我抬手抹去那滴眼泪,倔强地质问:“你折磨我,我认了,这都是我咎由自取!但是我的孩子什么都没做错,他甚至没机会看一看这个世界,你们凭什么这么对他?”

周临川看着我的眼睛,似有片刻的失神,最终轻声道:“好。”

苏月急了:“临川!”

“好了,月月,我带你去看看西郊的那栋房子。

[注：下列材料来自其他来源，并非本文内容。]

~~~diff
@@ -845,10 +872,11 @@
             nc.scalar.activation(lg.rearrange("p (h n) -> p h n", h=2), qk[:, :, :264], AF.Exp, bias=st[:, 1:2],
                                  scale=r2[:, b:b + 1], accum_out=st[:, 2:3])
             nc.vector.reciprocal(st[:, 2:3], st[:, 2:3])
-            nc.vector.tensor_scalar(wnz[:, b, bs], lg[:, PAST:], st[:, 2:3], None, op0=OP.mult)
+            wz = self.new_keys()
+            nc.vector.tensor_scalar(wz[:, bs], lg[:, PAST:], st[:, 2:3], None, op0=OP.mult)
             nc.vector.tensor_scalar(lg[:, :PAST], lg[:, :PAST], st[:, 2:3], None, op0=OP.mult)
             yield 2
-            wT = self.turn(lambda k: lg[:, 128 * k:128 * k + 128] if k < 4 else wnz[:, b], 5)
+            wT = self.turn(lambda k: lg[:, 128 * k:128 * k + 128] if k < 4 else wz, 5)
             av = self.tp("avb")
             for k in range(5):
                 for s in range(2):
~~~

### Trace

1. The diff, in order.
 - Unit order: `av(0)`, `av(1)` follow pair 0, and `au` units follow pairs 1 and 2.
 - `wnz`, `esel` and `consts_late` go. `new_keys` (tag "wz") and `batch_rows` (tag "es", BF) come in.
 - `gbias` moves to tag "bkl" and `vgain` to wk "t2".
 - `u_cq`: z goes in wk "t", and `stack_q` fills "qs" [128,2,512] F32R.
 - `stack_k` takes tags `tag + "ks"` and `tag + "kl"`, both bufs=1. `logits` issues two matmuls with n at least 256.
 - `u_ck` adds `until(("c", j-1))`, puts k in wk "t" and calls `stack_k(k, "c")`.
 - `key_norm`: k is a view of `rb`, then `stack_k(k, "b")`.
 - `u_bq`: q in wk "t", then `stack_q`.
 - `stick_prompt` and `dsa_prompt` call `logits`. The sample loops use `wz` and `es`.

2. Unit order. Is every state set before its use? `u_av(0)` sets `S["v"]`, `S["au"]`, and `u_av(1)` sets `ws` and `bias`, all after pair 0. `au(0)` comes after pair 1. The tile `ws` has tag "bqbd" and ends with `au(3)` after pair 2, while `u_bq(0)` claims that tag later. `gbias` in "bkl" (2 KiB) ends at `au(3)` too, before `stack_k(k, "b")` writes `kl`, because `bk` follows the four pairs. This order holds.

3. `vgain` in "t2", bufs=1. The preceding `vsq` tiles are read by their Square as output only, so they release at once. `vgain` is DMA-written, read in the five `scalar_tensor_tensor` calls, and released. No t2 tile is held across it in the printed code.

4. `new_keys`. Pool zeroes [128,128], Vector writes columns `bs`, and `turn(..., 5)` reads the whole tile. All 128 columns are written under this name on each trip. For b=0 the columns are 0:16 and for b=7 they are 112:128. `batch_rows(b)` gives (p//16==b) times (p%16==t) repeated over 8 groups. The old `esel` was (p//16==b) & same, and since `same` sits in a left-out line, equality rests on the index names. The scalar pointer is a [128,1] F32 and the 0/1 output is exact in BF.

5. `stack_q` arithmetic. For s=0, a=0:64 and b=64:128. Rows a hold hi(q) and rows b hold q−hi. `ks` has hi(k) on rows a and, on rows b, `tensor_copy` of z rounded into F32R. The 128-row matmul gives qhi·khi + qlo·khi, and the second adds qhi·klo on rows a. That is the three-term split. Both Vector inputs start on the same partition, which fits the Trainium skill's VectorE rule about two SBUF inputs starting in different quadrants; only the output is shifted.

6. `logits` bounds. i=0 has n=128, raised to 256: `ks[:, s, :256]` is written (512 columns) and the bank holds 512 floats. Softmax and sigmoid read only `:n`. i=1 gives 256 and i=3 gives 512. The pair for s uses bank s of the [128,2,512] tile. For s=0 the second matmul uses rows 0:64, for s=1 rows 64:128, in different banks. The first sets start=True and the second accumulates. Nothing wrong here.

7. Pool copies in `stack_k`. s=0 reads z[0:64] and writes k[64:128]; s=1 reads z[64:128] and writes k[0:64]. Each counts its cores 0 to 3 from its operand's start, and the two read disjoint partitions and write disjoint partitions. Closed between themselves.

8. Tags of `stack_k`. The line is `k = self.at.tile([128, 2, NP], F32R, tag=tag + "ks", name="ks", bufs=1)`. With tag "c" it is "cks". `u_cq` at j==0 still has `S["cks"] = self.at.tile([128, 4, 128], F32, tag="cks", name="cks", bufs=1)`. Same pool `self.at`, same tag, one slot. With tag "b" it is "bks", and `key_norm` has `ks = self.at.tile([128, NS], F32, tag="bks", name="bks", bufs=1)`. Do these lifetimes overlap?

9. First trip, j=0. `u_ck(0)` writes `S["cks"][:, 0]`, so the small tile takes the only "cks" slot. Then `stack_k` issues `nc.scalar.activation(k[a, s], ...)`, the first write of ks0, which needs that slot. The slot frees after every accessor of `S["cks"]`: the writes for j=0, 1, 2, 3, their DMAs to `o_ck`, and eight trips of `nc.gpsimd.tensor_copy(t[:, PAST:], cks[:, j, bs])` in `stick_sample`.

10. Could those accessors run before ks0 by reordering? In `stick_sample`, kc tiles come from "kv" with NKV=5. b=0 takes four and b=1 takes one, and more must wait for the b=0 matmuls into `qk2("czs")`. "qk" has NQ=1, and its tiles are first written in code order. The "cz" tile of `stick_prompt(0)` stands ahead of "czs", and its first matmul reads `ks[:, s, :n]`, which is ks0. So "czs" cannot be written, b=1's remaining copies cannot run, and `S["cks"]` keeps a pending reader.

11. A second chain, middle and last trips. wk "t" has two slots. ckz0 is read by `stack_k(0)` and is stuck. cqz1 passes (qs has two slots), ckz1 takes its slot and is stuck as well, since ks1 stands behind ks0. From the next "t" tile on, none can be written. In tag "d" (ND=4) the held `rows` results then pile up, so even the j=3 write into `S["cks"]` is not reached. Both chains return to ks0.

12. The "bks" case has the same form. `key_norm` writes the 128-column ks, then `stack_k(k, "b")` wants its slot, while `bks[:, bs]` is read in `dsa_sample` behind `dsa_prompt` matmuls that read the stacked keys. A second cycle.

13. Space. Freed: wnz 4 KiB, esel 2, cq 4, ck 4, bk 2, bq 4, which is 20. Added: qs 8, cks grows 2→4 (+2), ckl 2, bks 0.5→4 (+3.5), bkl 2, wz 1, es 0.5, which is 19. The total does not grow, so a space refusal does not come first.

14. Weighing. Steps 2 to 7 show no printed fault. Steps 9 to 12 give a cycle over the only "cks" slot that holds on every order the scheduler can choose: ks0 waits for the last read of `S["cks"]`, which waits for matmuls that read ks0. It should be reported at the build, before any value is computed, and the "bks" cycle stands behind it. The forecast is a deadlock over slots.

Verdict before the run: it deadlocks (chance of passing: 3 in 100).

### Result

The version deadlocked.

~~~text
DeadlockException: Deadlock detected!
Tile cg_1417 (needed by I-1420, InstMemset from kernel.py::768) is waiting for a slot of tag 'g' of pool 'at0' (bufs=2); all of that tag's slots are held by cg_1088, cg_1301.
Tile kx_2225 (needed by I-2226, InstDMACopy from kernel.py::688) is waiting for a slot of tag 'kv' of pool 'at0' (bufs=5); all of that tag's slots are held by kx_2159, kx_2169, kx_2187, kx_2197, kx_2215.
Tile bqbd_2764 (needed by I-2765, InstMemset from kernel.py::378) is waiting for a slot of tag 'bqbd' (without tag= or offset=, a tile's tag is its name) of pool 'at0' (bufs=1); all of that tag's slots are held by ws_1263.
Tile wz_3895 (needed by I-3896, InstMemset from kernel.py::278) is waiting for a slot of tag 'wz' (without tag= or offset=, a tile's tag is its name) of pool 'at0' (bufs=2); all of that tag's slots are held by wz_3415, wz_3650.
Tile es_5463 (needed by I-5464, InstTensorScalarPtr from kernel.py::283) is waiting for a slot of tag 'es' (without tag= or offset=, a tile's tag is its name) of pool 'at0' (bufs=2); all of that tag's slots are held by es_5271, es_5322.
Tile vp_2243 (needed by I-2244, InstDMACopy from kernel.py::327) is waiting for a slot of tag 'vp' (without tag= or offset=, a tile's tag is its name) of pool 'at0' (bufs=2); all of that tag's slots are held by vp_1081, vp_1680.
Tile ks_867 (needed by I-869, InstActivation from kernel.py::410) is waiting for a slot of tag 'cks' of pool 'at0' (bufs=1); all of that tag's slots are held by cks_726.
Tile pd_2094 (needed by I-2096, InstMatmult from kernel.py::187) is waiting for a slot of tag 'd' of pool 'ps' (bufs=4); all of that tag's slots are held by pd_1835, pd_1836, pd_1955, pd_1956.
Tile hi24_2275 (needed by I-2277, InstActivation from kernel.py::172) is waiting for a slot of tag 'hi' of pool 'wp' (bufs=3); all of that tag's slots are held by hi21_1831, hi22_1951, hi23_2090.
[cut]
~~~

”周临川拉着她往外走。

苏月回头,看向我的眼里有滔天的恨意。

3

我没想过周临川陪苏月去了西郊后会再回来。

见到他时,我很意外:“你怎么回来了?”

周临川蹙眉,“这是我家。”

我不屑地勾唇,讥讽道:“你又不止一个家,不过房子而已,你的温柔乡不是更舒适吗?”

“如果这里对你来说只是房子的话,你就不会抗议苏月办生日宴了。”

他这句话听得我莫名其妙,我懒得去思考他的话,转身上楼。

“许幼凝。”他叫住我。

我脚步顿住,斜睨着他:“有事?”

他不自然地摸了摸鼻子:“今天的事,是我疏忽了。孩子的事,是我对不起你。”

说完,他拿出一把菊花,插进花瓶。

我觉得好新奇,他居然还会有觉得主动认错的时候。

可现在说这些又有什么用呢?

我神色如常,目光冷冷地落到他脸上:“你这话什么意思呢?大事化小吗?你不是疏忽,你是忘了,你从头到尾根本没在意过那个孩子。”

“你也不必对我说什么对不起,现在说这些不过是想听到我说一句‘没关系’,好让你自己的良心好受一点。可我偏不,我不会原谅你的,周临川。”

“我会一辈子恨你。我对你的仇恨会像毒蛇一样,把你死死缠住,不死不休。”

“好,很好。”周临川眯了眯眼,表情看不出喜怒。

“不好,和你待在一个空间,我很不好,”我眉头紧拧,“我们什么时候离婚?”

“你刚刚不是说不死不休吗?离了婚还怎么不死不休?”

不知是不是我眼花,某一瞬居然在他脸上看见了笑意,不过很快又消失不见。

我冷笑一声:“放心,就算离婚,我也会一直恨你的。”

周临川神色从容:“我记得我已经答应了你的要求,这次你又要什么?”

我叹了口气,“我什么都不要。我说真的,周临川,我们离婚吧。”

“如果是这种事,你就不要再想了。”他烦躁地松了松领带。

“周临川,原因呢?总不能是因为你舍不得我,舍不得这一地鸡毛的婚姻吧?”

“你想多了,许幼凝,我说过,当初是你不肯放手,现在我也不在意了。”

“你恨我,我也不爱你,我们就这样互相折磨吧,这就是我们的报应。”

我没再纠结离婚的问题,而是提出了一个突兀的要求:“你把这里的钥匙给我。”

他不解地看我:“你不是有钥匙?”

“我要出去一趟,万一你趁我不在放苏月进来开派对呢?”

我要去旅行了。

既然他不愿意和我离婚,我的其他计划也得照常进行。

我要用力地享受人生的最后这段时光,谁都别想绊住我的步伐。

周临川眉头微蹙:“我不是这种人,答应你的事,我不会食言。”

我像是听到什么天大的笑话似的,狂笑不止:“你倒是不心虚。婚礼上你不是还答应要对我忠贞不移吗?”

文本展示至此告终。